In the entries below, find every line with "leaves" and copy it.

──────────

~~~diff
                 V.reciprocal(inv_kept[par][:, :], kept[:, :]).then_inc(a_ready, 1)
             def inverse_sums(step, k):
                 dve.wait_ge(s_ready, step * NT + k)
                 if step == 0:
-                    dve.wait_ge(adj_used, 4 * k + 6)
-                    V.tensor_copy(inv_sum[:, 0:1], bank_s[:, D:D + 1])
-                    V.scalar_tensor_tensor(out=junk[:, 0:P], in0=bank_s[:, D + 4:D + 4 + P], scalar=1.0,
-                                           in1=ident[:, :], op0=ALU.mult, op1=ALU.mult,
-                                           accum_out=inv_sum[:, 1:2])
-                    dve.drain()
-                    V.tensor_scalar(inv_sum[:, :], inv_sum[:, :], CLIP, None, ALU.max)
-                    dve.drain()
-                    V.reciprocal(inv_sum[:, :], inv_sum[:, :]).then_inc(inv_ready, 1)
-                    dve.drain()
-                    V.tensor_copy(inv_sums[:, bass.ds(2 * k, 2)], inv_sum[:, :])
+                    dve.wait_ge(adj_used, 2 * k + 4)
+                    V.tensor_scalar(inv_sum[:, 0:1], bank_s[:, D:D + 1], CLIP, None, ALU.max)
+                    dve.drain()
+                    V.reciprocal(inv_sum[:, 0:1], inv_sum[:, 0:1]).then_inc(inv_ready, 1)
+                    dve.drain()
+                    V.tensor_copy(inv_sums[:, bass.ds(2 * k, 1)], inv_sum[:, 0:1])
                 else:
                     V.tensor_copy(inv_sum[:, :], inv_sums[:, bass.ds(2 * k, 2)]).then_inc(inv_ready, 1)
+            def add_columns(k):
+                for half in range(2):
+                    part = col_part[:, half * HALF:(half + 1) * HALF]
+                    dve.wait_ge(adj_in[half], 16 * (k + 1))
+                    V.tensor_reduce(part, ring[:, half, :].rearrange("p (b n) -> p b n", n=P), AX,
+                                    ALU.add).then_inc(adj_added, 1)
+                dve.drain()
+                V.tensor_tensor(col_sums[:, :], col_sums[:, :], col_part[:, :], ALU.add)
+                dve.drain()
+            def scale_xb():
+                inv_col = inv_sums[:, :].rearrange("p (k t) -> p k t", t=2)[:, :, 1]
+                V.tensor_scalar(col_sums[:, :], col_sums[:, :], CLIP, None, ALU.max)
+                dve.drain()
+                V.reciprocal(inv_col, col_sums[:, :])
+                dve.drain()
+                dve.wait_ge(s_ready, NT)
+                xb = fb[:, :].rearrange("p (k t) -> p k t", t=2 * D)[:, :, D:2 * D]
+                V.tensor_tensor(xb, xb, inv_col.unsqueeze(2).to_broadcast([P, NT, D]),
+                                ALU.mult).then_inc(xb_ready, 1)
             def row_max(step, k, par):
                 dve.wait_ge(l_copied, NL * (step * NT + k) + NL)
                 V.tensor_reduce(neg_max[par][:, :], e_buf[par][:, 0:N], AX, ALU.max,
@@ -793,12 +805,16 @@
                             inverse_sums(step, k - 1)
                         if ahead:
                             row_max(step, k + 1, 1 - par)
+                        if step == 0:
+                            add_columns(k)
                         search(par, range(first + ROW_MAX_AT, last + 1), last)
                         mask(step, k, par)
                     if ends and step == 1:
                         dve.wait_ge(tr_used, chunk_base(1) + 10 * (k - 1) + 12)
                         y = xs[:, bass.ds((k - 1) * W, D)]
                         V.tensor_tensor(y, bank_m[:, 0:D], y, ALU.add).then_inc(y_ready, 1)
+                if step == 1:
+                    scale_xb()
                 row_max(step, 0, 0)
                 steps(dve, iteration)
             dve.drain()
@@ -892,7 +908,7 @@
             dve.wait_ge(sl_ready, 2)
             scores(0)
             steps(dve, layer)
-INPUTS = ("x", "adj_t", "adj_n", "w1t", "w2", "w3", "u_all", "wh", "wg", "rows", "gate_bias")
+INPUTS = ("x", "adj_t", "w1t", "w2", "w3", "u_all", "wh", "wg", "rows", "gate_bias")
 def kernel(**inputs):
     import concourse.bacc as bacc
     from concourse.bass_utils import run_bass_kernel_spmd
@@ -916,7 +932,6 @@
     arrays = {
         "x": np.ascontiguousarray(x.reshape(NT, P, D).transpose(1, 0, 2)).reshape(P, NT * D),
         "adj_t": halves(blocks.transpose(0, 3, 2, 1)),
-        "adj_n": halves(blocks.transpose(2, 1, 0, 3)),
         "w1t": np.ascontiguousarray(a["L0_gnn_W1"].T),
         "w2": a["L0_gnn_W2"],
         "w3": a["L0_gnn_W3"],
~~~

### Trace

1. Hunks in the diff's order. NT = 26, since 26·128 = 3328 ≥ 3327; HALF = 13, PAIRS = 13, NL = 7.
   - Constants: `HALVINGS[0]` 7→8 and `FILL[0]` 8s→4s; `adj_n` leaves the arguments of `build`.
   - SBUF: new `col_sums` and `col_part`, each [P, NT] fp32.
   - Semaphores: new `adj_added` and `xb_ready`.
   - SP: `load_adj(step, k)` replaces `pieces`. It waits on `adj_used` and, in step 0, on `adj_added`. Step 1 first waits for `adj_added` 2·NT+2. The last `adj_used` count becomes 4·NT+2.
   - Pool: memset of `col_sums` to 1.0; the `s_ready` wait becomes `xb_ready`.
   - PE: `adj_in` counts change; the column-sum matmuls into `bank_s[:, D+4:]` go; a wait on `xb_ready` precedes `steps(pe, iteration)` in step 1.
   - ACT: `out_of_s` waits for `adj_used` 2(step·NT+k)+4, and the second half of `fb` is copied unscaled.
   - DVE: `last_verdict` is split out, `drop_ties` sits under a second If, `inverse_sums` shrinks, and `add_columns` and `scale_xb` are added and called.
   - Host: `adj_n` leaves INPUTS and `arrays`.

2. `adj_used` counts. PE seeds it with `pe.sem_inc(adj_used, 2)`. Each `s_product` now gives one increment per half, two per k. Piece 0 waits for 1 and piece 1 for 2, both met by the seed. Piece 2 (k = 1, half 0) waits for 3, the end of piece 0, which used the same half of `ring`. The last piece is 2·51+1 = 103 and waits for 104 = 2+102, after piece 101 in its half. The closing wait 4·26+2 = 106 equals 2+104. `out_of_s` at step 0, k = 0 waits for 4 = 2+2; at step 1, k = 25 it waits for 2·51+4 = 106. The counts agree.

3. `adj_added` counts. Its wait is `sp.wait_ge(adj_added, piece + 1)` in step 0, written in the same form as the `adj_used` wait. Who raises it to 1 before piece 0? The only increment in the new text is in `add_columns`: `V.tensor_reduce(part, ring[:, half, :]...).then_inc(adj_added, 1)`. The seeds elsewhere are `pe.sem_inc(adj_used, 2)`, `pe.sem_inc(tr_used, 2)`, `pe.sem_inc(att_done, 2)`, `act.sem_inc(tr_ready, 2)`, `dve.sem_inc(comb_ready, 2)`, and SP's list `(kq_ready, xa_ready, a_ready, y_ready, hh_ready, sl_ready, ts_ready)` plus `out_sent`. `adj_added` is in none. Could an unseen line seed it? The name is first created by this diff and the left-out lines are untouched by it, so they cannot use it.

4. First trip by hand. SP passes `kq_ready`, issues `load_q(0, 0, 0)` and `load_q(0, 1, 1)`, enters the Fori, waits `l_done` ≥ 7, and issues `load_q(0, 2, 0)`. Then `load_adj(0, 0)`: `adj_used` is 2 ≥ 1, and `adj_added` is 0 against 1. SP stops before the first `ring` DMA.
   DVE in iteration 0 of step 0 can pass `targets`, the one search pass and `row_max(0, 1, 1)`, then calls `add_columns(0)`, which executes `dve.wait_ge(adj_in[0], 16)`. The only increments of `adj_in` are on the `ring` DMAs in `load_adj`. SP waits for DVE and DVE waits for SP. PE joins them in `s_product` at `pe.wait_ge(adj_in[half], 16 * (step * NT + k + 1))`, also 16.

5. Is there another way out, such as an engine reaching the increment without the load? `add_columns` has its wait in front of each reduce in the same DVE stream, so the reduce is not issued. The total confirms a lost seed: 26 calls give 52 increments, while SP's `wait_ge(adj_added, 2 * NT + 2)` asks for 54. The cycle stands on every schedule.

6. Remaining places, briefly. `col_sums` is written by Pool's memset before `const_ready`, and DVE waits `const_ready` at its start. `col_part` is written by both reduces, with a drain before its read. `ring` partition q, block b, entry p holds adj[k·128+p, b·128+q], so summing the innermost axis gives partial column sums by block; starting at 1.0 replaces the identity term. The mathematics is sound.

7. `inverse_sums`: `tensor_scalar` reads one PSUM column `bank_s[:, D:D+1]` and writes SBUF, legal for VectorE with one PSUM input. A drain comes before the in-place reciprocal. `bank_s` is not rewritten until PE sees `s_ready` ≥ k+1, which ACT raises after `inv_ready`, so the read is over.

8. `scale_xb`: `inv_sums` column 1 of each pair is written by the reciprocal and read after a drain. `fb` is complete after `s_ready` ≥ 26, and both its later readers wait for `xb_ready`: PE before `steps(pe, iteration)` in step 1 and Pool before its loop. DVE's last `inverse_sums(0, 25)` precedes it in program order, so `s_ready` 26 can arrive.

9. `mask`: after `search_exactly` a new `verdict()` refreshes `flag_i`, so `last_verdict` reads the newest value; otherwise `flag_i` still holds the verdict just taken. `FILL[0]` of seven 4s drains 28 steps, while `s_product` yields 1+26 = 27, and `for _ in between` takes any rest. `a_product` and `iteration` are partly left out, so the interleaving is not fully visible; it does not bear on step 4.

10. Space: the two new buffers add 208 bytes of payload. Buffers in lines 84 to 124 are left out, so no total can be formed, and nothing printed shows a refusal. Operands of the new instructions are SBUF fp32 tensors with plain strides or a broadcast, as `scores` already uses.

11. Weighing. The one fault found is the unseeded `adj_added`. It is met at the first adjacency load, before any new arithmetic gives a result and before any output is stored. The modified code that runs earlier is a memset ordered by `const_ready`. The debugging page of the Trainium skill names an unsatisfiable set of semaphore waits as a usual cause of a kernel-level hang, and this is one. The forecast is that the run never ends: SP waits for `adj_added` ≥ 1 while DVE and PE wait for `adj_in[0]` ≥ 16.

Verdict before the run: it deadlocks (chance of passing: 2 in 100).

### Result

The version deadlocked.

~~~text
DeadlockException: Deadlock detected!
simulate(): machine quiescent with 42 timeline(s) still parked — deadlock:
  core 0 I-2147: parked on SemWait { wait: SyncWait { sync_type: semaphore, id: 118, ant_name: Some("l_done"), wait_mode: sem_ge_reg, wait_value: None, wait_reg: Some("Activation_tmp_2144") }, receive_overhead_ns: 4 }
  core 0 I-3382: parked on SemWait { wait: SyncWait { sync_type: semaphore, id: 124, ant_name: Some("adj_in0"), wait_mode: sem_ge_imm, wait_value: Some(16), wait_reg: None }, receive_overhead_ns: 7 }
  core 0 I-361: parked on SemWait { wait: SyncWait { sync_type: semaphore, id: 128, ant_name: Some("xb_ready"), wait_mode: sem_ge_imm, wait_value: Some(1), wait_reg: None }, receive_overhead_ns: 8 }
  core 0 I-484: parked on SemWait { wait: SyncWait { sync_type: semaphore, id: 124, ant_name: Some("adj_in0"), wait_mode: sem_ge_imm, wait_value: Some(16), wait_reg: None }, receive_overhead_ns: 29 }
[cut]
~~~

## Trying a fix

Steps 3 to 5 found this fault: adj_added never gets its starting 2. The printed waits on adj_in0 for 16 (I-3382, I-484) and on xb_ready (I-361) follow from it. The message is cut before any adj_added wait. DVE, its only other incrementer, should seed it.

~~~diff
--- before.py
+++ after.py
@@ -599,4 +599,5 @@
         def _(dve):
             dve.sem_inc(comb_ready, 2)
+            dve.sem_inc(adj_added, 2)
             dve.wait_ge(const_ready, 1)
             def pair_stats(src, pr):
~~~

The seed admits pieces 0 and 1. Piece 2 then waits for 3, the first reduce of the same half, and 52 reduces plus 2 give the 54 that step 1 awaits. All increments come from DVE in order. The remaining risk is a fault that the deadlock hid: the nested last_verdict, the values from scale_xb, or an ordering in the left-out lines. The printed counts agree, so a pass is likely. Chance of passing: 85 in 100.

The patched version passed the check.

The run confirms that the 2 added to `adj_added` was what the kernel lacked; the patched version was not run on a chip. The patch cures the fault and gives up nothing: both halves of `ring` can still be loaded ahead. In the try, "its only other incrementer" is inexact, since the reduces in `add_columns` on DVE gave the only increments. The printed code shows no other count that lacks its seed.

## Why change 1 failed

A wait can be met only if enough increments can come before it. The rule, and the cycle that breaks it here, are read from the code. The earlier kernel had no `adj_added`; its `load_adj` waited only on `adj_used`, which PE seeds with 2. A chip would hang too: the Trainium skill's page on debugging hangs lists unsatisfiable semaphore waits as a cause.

──────────

• Exercise result:
   - Constants: `HALVINGS[0]` 7→8 and `FILL[0]` 8s→4s; `adj_n` leaves the arguments of `build`.
   - Host: `adj_n` leaves INPUTS and `arrays`.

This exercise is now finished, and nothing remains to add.